Toutefois, la personne habilitée à titre général ne peut pas accomplir un acte pour lesquels elle serait en opposition d'intérêts avec la personne protégée. Le juge peut les autoriser exceptionnellement. (C. civ., art. 494-6 al. 6).

L’habilitation familiale est accordée pour une durée maximale de 10 ans et renouvelée une fois pour la même durée si nécessaire. L’habilitation familiale peut être renouvelée pour une durée plus longue, mais qui ne doit pas excéder 20 ans et seulement si, l’altération des facultés de la personne est irrémédiable (C. civ. art. 494-6, al. 7). D’ailleurs, il est nécessaire d’avoir l’avis conforme du médecin.
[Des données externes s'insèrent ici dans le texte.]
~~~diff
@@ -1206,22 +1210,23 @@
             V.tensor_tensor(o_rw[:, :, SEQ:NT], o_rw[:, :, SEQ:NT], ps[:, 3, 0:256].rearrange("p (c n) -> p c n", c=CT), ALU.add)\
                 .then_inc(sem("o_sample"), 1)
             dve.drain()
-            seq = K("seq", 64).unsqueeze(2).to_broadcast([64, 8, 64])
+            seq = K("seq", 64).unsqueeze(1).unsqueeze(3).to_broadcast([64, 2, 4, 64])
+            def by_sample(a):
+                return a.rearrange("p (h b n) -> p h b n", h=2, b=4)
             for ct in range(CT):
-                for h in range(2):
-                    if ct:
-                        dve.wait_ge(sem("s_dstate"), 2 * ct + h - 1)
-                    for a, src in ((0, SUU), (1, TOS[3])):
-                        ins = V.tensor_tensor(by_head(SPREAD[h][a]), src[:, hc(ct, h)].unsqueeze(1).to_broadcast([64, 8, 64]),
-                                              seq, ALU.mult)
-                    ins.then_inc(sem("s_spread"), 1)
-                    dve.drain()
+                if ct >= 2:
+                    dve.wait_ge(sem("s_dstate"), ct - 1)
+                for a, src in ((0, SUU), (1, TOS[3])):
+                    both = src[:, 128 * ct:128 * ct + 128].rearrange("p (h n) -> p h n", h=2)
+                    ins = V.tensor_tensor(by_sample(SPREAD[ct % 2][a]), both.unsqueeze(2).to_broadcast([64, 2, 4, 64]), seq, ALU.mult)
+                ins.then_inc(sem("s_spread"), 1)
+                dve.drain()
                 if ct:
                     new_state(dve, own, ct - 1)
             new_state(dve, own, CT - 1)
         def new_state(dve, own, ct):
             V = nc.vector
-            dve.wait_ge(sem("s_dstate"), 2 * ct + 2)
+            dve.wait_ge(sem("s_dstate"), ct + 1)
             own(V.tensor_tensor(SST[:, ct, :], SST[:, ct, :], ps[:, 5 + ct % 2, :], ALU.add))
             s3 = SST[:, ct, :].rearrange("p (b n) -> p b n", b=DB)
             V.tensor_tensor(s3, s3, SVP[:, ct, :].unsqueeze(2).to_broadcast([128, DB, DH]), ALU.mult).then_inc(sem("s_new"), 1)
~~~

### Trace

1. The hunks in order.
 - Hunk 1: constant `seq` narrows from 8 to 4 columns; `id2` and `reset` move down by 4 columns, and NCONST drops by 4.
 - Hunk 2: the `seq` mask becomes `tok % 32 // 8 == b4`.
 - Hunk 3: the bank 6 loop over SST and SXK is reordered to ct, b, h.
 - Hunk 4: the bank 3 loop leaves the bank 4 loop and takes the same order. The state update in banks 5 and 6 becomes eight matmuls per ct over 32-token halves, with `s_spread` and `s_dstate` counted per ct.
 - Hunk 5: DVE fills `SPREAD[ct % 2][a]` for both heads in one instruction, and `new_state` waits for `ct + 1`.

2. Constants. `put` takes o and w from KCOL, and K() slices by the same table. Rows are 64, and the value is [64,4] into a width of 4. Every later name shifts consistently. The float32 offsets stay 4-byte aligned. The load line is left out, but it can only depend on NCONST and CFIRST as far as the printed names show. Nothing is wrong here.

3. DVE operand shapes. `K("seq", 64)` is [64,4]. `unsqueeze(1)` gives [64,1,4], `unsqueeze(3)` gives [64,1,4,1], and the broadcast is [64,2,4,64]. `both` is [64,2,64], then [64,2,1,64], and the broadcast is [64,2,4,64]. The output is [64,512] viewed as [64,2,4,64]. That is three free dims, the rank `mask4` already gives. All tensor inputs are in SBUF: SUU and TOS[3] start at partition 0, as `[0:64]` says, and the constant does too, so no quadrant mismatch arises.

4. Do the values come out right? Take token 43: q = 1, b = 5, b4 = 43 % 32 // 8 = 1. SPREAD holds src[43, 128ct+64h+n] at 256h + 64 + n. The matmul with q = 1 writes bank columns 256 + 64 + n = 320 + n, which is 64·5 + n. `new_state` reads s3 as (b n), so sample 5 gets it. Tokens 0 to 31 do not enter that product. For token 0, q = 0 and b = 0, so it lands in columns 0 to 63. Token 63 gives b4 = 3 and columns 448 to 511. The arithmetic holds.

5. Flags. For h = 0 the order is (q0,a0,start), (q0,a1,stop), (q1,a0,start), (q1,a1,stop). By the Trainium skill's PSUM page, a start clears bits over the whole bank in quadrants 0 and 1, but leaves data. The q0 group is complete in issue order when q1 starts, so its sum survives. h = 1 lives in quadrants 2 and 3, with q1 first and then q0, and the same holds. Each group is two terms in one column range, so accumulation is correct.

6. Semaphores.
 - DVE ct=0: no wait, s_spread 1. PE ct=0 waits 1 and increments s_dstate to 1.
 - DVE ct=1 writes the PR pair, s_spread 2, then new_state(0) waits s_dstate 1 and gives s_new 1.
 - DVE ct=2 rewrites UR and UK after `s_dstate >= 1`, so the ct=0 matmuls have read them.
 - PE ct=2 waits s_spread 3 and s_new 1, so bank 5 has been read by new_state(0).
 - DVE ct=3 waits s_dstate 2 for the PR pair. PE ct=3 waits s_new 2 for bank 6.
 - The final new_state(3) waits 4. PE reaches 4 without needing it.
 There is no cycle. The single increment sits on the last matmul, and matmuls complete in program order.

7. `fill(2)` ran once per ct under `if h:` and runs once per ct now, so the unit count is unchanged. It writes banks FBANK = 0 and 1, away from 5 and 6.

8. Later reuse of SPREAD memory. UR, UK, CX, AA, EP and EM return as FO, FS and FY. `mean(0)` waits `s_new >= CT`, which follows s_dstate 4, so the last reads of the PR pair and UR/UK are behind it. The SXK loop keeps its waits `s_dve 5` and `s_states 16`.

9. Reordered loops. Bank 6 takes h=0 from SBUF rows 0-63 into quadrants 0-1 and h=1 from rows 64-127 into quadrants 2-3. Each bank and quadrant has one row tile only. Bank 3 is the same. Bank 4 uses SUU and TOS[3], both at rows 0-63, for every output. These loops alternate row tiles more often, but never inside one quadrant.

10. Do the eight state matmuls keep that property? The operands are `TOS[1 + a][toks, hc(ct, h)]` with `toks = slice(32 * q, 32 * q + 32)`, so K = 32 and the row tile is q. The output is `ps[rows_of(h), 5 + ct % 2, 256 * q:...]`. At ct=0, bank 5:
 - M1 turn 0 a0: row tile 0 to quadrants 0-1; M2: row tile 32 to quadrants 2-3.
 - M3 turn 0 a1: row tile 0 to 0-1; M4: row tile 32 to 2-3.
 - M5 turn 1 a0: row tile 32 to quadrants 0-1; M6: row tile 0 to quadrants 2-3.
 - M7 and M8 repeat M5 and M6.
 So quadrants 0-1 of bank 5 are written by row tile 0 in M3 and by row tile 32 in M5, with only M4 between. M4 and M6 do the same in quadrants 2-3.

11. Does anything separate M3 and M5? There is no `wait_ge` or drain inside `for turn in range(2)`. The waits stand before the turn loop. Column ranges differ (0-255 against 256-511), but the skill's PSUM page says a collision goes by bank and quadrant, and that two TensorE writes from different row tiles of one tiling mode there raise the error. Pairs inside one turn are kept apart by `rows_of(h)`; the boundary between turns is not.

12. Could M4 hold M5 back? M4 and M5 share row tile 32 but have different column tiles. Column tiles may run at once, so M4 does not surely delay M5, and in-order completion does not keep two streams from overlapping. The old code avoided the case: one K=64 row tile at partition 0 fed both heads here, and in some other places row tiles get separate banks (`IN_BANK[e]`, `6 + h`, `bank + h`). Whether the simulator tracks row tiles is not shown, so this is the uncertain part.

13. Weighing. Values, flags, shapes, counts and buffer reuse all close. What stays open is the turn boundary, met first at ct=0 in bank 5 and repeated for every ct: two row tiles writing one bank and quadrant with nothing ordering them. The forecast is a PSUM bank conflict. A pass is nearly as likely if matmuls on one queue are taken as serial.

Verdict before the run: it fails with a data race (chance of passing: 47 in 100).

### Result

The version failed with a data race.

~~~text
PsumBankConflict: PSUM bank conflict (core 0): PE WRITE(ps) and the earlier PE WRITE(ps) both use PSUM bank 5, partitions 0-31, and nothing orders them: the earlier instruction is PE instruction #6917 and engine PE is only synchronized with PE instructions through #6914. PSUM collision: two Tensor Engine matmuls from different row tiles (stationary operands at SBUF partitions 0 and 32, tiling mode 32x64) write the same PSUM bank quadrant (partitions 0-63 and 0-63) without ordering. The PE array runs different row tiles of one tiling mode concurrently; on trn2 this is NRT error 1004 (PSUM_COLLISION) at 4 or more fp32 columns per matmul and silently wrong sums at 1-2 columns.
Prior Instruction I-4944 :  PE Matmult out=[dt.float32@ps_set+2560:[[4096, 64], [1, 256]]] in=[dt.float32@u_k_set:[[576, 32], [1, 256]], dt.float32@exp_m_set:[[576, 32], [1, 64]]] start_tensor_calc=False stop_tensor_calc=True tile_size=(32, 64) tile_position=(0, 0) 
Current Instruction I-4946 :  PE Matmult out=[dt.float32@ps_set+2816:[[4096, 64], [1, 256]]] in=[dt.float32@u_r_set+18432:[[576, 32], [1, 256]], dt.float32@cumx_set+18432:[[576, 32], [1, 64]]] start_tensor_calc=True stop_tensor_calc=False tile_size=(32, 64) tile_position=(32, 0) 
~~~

  • L’habilitation familiale limitée ou spéciale

L’habilitation familiale peut aussi être limitée à quelques actes déterminés. Il peut s’agir d’actes relatifs aux biens et/ou à la personne protégée. Les limites liées aux actes à titre gratuit ou nécessitant un consentement strictement personnel s’appliquent.  

La personne protégée peut continuer à accomplir les actes qui ne sont pas confiés à la personne habilitée.  

L'habilitation spéciale n'est pas limitée dans le temps.  
Elle dure tant que l'acte pour lequel elle a été délivrée n'a pas été accompli.  

Contrôle de l’habilitation familiale

La personne habilitée, contrairement au tuteur ou au curateur n’est pas tenue de rendre un compte de gestion pendant la durée de l’habilitation mais pourra être tenue responsable d’une mauvaise gestion à l’issue de la mesure.  

Si la personne habilitée accomplit un acte en dehors de l’habilitation, cet acte est nul de plein droit (C. civ., art. 494-9, al. 5).

Si la personne protégée réalise seule des actes pour lesquels elle devait être assistée ou représentée, la nullité de ces actes peut être prononcée par le juge. II en est de même pour les actes qu’elle a accomplis dans les deux ans qui précèdent la mise en place de l’habilitation (C. civ., art. 494-9 al 1 à 3).

La fin de l’habilitation familiale  

La mesure d’habilitation familiale prend fin (C. civ. art. 494-11) :

  • À tout moment si le juge estime qu’elle n’est plus nécessaire, à la demande de l’un des proches du majeur protégé ou du procureur de la République, après avis médical,
  • Après réalisation des actes pour lesquels elle avait été demandée,
  • À l’expiration de la durée fixée en l’absence de renouvellement,
  • Si une mesure de sauvegarde de justice, de curatelle ou de tutelle est accordée pour protéger les intérêts du majeur,  
  • En cas de décès de la personne protégée.

La fin de l'habilitation familiale générale fait l'objet d'une mention en marge de l'acte de naissance du majeur (C. civ. art. 494-6, al. 8).